## TASK REQUIREMENTS
In the records that follow, find each line with the word "weights" and copy it.

## SOURCE RECORDS
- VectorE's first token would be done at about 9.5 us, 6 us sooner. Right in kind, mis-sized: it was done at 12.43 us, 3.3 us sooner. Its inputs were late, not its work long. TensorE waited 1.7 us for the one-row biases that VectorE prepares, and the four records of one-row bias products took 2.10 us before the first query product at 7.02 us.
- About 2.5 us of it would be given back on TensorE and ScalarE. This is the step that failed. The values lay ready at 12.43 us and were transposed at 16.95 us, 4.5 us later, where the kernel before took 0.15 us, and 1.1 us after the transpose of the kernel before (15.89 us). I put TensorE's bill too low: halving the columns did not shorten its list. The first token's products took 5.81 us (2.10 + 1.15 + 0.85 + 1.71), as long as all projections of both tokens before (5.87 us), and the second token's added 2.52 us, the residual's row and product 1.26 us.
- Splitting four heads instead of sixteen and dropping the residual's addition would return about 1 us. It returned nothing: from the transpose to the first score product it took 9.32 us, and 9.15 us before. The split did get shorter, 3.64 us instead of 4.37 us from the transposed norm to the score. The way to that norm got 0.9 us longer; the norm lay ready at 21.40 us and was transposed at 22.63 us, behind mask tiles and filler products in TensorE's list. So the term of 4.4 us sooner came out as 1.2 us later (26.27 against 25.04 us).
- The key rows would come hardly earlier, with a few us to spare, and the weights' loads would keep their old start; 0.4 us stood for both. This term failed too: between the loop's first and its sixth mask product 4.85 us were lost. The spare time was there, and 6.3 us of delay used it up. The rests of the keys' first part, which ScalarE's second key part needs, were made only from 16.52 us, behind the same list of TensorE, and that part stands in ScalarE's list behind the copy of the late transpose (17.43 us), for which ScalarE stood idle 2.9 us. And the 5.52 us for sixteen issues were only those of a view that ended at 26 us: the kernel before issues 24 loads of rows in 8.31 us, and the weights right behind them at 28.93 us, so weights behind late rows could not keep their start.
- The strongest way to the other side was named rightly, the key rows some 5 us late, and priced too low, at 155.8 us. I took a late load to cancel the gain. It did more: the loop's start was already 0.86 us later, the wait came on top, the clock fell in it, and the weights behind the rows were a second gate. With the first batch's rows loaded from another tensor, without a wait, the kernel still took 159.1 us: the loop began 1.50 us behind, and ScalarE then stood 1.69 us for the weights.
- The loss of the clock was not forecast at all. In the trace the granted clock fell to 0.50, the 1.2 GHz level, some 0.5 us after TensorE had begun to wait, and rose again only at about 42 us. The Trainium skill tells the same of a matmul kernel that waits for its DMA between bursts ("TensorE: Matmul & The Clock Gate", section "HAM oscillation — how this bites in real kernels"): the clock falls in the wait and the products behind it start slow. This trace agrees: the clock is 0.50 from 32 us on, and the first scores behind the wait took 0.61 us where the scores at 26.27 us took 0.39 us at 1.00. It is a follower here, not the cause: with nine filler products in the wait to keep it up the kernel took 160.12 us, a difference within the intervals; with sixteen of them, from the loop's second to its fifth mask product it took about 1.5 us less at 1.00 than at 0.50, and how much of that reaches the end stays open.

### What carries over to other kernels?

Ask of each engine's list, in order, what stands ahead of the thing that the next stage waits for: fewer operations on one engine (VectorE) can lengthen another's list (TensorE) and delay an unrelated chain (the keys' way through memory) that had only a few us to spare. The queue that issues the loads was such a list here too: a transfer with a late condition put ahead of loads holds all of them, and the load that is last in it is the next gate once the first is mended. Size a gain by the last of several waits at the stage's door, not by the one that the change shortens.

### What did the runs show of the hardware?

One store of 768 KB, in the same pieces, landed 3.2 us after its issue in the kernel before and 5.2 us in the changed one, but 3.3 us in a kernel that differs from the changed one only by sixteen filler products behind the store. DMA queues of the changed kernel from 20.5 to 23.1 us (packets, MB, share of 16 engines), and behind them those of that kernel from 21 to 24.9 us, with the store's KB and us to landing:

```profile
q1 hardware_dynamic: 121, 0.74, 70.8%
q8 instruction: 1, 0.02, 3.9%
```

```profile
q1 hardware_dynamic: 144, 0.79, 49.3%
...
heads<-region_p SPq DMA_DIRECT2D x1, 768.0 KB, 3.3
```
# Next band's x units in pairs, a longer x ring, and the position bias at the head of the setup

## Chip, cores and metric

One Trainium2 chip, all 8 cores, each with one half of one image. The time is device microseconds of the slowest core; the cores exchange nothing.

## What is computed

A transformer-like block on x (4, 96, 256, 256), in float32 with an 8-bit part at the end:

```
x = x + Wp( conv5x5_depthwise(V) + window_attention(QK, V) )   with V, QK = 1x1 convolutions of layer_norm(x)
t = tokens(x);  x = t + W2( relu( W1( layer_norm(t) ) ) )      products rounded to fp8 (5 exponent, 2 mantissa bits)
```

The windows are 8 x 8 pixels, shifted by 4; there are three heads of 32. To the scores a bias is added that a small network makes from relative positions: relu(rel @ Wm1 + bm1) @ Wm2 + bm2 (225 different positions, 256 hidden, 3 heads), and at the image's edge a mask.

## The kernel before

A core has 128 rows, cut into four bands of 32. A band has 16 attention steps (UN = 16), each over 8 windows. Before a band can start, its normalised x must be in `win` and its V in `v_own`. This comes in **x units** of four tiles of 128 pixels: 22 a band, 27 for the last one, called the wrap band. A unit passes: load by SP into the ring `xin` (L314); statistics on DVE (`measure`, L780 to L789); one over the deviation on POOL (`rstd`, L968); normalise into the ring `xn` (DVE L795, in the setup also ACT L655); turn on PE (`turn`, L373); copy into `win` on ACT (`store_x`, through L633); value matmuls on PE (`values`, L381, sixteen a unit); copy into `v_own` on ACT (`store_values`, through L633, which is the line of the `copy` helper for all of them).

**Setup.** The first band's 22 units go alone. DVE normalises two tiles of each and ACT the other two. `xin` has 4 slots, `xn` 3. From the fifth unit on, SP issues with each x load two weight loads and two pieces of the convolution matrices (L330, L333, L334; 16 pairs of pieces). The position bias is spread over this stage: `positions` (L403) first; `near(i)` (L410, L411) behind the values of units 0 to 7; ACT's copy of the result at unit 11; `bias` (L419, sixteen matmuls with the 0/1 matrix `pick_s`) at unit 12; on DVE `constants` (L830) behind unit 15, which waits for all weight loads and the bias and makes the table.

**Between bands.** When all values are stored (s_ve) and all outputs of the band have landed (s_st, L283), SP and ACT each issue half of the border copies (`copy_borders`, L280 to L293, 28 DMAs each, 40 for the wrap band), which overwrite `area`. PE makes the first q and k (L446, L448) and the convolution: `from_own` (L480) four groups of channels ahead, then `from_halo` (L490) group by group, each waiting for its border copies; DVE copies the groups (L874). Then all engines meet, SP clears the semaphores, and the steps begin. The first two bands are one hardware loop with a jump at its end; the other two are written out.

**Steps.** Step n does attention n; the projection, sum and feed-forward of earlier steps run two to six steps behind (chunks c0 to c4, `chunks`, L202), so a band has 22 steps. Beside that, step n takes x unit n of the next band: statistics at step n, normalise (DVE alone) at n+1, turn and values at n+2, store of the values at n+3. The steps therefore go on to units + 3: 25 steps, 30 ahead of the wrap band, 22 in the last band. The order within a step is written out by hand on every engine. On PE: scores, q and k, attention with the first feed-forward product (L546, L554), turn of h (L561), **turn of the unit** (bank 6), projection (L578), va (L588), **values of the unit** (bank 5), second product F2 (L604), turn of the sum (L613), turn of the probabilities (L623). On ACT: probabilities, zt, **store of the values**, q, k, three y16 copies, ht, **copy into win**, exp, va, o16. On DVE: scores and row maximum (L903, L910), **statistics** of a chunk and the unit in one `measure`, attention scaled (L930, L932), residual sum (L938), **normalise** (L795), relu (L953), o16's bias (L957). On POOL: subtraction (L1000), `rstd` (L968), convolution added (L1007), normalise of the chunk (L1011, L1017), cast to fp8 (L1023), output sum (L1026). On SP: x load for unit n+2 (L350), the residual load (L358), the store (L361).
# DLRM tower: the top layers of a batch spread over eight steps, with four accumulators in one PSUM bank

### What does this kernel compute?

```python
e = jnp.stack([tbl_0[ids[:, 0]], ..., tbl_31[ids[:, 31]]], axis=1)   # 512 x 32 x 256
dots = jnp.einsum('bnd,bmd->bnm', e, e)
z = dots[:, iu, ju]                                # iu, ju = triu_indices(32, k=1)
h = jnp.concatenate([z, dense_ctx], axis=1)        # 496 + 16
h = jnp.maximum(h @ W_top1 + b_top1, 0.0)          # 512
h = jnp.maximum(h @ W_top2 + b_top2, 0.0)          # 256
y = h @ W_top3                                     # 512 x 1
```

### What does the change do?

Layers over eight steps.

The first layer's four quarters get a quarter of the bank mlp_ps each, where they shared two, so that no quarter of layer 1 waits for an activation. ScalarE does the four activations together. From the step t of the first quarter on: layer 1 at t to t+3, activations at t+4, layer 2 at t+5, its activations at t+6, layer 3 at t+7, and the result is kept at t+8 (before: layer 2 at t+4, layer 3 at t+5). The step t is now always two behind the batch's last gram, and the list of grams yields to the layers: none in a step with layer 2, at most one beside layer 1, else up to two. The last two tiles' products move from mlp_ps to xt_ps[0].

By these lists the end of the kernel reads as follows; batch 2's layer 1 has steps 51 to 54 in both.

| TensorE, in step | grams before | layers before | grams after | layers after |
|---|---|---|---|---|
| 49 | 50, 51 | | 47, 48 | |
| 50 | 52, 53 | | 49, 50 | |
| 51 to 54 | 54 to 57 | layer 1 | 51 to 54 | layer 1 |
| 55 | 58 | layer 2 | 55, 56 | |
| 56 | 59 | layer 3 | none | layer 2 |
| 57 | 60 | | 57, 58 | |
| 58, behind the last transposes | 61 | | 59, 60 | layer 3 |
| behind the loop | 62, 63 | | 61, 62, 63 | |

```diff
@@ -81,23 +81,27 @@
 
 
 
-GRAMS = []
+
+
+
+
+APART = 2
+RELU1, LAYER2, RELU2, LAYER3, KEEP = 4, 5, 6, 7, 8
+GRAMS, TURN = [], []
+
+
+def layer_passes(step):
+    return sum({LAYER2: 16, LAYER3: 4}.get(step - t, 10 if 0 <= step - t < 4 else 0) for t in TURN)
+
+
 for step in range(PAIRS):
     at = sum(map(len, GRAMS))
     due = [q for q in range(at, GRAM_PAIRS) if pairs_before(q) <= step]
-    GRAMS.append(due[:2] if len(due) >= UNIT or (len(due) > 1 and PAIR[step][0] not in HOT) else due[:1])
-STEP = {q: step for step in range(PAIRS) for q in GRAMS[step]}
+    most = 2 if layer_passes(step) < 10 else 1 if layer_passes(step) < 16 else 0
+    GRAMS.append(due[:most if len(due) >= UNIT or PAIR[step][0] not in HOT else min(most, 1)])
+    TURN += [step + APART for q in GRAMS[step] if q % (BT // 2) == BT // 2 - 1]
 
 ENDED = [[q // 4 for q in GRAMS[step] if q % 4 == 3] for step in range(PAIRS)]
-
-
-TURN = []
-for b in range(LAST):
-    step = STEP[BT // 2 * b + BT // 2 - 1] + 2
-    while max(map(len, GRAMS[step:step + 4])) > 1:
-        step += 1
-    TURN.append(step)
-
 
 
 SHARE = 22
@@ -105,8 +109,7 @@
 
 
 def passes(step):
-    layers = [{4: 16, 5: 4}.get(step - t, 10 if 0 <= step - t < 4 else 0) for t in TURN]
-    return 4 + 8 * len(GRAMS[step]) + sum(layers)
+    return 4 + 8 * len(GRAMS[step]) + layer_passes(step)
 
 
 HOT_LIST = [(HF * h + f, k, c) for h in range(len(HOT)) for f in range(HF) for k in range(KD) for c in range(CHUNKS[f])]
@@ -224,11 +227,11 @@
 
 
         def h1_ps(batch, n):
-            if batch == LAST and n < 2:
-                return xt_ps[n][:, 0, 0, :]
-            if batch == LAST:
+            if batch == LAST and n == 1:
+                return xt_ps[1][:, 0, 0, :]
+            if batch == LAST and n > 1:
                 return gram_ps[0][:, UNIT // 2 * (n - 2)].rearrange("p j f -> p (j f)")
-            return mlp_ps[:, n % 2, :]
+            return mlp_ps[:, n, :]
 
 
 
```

## EXERCISE SOLUTION
- The key rows would come hardly earlier, with a few us to spare, and the weights' loads would keep their old start; 0.4 us stood for both. This term failed too: between the loop's first and its sixth mask product 4.85 us were lost. The spare time was there, and 6.3 us of delay used it up. The rests of the keys' first part, which ScalarE's second key part needs, were made only from 16.52 us, behind the same list of TensorE, and that part stands in ScalarE's list behind the copy of the late transpose (17.43 us), for which ScalarE stood idle 2.9 us. And the 5.52 us for sixteen issues were only those of a view that ended at 26 us: the kernel before issues 24 loads of rows in 8.31 us, and the weights right behind them at 28.93 us, so weights behind late rows could not keep their start.
- The strongest way to the other side was named rightly, the key rows some 5 us late, and priced too low, at 155.8 us. I took a late load to cancel the gain. It did more: the loop's start was already 0.86 us later, the wait came on top, the clock fell in it, and the weights behind the rows were a second gate. With the first batch's rows loaded from another tensor, without a wait, the kernel still took 159.1 us: the loop began 1.50 us behind, and ScalarE then stood 1.69 us for the weights.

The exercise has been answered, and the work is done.